Stored records
====
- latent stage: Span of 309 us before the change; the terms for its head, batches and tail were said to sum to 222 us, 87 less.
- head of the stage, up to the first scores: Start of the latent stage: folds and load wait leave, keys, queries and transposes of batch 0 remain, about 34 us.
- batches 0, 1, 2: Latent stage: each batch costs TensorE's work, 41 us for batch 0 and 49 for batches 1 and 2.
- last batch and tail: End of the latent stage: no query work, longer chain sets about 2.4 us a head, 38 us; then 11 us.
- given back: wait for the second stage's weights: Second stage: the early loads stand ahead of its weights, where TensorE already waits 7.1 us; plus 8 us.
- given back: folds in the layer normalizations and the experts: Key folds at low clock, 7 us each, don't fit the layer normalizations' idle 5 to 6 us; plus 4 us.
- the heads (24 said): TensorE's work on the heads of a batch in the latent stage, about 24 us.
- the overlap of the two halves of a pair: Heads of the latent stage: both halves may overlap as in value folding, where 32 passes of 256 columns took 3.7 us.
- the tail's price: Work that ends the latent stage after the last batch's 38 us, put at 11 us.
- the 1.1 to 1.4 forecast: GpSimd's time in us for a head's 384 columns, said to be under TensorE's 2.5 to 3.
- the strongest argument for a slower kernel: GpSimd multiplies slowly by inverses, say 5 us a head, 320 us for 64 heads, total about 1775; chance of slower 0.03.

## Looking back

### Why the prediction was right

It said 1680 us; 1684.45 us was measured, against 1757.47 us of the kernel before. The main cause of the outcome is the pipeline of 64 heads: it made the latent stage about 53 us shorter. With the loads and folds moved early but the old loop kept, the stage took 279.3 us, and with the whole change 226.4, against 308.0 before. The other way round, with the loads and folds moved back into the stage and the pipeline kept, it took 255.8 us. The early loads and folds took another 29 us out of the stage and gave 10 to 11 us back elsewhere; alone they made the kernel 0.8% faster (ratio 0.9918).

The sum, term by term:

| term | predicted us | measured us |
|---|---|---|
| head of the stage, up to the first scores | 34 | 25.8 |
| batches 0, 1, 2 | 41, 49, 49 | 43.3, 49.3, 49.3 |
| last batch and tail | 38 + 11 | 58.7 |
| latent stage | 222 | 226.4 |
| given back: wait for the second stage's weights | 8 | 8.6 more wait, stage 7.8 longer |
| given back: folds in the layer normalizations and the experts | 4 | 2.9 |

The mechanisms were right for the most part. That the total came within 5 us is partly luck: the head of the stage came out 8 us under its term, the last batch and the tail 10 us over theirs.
====
PROBLEM TO SOLVE:
The lines to set down, exactly and with both ends included, run from the one containing "The sum, term" to the last line of the data above.

TASK OUTPUT:
The sum, term by term:

| term | predicted us | measured us |
|---|---|---|
| head of the stage, up to the first scores | 34 | 25.8 |
| batches 0, 1, 2 | 41, 49, 49 | 43.3, 49.3, 49.3 |
| last batch and tail | 38 + 11 | 58.7 |
| latent stage | 222 | 226.4 |
| given back: wait for the second stage's weights | 8 | 8.6 more wait, stage 7.8 longer |
| given back: folds in the layer normalizations and the experts | 4 | 2.9 |

The mechanisms were right for the most part. That the total came within 5 us is partly luck: the head of the stage came out 8 us under its term, the last batch and the tail 10 us over theirs.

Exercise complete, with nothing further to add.